What is resolution in photography
The world of images is digital. It is digital in the sense that there is no image capture system that is a continuum, that is not an aggregate of individual sensors. This happens with our eyes, with photographic film and also with digital sensors.
Our eyes are digital

To start with our eyes, the image produced by the lens on the retina, which is our screen, is projected onto a surface full of individual cells each sensitive to a certain part of the spectrum. But they are individual cells and vary in size depending on their position on the retina, but in the most sensitive and sharpest part, these cells are approximately 1.5 to 2.0 microns, or thousandths of a millimeter.

Above is a graphic representation illustrating the distribution of light-sensitive cells in the human eye. They are more concentrated in the center, in the fovea, and more dispersed in the periphery. They are also sensitive to different wavelengths: red, green and blue. If this is too strange for you, read about Light and Colors, what is physical and what is human. But for this article the important thing to know is that they are individual cells and not a uniform medium.
The digital camera is digital

Much like the human eye, the digital sensor has the same characteristics as individual sensors. Each type serves a specific wavelength and again: red, green and blue. The difference is that in this case they are arranged in a regular grid and are all the same size. Roughly speaking, in the current state of technology at the beginning of the 21st century, the order of magnitude is microns, just like in the human eye.
Analog film is digital

In this case, the developed film shown above is not really a sensor, but a record of something that was once sensitive to light.
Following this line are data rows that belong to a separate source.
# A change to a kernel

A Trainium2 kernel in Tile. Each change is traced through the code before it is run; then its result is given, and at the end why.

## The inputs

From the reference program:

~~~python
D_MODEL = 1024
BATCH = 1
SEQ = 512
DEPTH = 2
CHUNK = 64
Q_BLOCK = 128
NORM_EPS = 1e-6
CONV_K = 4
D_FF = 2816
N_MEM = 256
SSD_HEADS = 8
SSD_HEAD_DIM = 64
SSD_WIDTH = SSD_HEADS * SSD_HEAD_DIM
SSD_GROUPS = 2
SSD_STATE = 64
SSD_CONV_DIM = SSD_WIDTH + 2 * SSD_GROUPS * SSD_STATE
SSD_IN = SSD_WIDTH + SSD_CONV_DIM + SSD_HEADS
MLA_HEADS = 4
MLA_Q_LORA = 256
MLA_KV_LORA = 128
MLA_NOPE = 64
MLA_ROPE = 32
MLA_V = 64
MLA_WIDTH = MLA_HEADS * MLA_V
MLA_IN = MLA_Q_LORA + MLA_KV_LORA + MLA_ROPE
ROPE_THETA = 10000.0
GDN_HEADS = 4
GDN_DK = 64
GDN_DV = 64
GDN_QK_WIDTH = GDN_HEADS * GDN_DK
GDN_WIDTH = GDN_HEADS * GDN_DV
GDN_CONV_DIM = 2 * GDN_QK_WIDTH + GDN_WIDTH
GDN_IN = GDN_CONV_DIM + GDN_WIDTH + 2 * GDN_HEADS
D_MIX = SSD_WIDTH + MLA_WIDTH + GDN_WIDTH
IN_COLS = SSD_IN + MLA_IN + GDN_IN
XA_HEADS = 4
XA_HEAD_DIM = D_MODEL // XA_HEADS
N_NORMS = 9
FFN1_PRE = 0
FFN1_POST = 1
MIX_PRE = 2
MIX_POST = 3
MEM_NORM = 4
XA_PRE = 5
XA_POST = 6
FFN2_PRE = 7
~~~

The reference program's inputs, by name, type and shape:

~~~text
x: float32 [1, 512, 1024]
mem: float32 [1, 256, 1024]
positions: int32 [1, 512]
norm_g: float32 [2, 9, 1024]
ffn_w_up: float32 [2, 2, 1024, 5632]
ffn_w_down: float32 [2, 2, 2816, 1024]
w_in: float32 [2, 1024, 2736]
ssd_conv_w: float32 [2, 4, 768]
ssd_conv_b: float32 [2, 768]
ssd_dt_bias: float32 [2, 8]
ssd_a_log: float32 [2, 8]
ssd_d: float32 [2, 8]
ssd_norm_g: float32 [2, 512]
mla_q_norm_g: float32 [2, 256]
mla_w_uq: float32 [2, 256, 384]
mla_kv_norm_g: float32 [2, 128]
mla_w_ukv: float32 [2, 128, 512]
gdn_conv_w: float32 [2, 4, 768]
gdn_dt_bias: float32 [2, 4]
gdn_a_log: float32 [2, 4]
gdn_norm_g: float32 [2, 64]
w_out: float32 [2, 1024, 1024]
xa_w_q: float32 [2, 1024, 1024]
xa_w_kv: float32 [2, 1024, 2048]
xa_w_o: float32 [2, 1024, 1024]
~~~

What we see are silver crystals forming, individual pebbles that vary in size, but as in the case of the human eye or the digital sensor, we again have a situation where the image is formed by a collection of things and not by a continuum, the variations in light and dark are obtained by the concentration and sizes of these crystals. The average size of these crystals is around 2 to 3 microns for a fine-grained film.
Object size and distance x image size
The fact that all image recording is conditioned to individual micro sensors, whether in our eyes, the digital camera or analog film, means that anything whose image is even smaller than these sensors cannot be seen in any detail.

That’s exactly what happens when we’re on the road at night and a car with two headlights makes us believe it’s a motorcycle with just one headlight. What’s happening at that moment is that the lights coming from each headlight separately end up being projected onto our retina, so close together that they fall on the same cell. Our brain understands this as a single point.

If, instead of being very far away, the object is in fact very small, even at a short distance, the effect can be the same. This is the case, for example, when we look at a computer screen and can’t see a single pixel in isolation from its neighbor. Although the distance from our eyes to the screen is short, the distance from a pixel to its neighbor is proportionally much shorter, and this causes them to be blended together like the headlights of a very distant car.
1 minute arc: the magic angle
It’s not hard to imagine that the relationship in question can be summed up as an angle. For humans, the angle separating two observed points needs to be on average of the order of 1/60th of 1 degree for the points to be perceived as separate. The circle is 360º. Take 1º (one degree) and if the angle of vision of the two physically distinct points is less than this degree divided by 60, then they will not be seen as distinct by our eyes. They will both fall into the same light-sensitive cell. This is the common magnitude in the example of the car on the road at night and the pixels on the monitor.
As degrees and hours are not decimal and are divided precisely by 60, this angle has a special name which is ” arcminute “. So we say that if the angle of vision in relation to our pupil is less than one arcminute, everything within that angle will be seen as one thing.
Resolution
In order to be able to compare different image production and recording systems in terms of the extent to which they can distinguish very close things, the concept of resolution was created.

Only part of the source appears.